主人公編



昔話を少しだけしましょう。




私の両親と兄は4年ぐらい前に死んでしまった。仕事を終えて工場に行くと私たちの工場に普段では想像もつかない人だかりができていた。目の前に広がる炎を見ながらいったい私の何が悪かったのか、いい子にしていなかったからどうか。もしあの時両親のいう事を聞いていれば、とか子供に戻ったようにそんな事考えていた。




かろうじて見つかった母親の遺骨、頭に銃弾を撃ち込まれたような跡があり、それを隠すために工場すべてを焼いたのだろうという警察の話などあまり耳に入ってこなかった。どうして両親は殺されたのか、一緒にいた兄までも。




3人は焼かれてしまい、何一つ残っていない。お葬式で燃やす骨も、3人が好きだった有名歌手のサイン入りCDもすべて燃えてなくなってしまった。




何も残っていない。遺骨の無い葬式をあげて、お墓に入れる3人の所持品はあるけれど、それを好きだった彼らはいない。彼らを形作っているすべてのものが、あのお墓には入っていない。




家族が望んでいるかもわからなかったために事件の事を調べようにも一歩が踏み出せ無いでいた、けれど、死んでしまった人間に「私はあなたたちの死の真相を調べたほうがいい?」と聞いても帰ってくるのは何も発し無い空気だけ。聞いたって帰って来ない。だったら自分が納得するほうを行くのが最善だと思い。私は家族の死の真相を調べることにした。

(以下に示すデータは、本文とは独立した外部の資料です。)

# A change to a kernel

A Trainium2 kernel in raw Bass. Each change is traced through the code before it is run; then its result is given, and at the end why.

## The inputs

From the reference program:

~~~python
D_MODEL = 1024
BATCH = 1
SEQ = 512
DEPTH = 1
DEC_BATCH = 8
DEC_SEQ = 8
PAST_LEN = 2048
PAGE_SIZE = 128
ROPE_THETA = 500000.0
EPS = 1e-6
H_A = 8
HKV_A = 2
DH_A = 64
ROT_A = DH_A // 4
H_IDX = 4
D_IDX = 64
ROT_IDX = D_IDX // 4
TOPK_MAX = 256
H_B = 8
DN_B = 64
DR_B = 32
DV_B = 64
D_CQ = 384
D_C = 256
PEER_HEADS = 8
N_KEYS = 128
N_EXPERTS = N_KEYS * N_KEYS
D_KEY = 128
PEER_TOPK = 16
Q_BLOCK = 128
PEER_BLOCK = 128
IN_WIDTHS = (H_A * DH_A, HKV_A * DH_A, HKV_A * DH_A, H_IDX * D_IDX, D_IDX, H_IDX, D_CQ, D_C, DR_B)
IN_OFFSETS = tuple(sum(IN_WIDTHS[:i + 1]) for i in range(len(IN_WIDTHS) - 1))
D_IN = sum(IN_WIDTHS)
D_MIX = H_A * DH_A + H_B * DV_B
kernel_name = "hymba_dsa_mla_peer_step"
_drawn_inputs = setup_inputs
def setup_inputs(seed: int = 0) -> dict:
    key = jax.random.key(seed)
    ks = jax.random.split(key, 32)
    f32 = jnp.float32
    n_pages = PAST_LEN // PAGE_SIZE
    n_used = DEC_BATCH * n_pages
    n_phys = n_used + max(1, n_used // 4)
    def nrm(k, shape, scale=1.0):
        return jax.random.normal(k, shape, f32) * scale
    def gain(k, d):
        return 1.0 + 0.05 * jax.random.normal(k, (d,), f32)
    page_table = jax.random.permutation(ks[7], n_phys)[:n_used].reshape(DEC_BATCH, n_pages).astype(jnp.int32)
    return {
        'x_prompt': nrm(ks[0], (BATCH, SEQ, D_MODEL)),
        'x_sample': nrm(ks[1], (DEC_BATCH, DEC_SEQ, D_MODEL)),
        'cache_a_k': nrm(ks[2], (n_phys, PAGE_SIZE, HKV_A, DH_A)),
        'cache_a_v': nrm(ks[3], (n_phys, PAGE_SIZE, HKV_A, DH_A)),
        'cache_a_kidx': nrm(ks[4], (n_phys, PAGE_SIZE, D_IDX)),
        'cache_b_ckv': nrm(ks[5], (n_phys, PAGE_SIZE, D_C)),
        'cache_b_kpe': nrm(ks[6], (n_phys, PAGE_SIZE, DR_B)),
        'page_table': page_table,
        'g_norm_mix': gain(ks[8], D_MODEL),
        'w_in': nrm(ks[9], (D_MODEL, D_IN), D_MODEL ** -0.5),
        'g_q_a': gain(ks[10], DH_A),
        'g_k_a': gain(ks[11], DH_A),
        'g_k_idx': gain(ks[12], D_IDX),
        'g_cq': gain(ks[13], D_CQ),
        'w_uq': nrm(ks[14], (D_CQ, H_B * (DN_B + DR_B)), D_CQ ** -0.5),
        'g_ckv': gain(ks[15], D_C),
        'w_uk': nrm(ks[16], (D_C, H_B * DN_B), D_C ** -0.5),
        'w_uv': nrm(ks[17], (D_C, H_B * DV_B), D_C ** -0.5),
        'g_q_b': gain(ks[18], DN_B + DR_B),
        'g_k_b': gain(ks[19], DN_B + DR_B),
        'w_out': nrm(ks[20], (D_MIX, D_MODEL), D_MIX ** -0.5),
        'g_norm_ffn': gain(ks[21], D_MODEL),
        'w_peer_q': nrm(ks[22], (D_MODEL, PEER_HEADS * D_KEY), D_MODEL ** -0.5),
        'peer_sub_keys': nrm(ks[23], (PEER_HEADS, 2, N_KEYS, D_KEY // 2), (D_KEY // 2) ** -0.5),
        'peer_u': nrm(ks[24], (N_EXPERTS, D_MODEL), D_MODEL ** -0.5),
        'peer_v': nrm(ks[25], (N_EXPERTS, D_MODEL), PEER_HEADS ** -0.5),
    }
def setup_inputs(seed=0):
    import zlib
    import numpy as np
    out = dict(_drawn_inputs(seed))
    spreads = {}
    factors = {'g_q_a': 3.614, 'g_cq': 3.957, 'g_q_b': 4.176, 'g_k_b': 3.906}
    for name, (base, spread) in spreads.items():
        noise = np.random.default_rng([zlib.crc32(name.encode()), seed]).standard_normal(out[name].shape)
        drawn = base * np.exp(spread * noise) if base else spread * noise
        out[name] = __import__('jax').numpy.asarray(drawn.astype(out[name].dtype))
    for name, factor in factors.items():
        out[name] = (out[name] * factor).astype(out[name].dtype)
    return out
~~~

調べていくうちにやはりというべきか、あの組織が関わっているのではないかという情報を手にいれた。別段うちの家族は組織と関わりのある仕事をしていたわけではない。どちらかというと警察に関わる仕事をしていた。




それが原因なのだろうか。




そもそも、組織に殺されなければいけないほどのことを両親がやっていたとは限らないし、もしそうだとしたらなぜ、私は殺されていないのだろうか。




あんな殺し方をして葬り去った家族の生き残りなのにも関わらず、私を殺しに来ないのは些かおかしいのではないだろうか。




私は、待ち合わせをしている彼を尋ねるべくあるお店に足を向けた。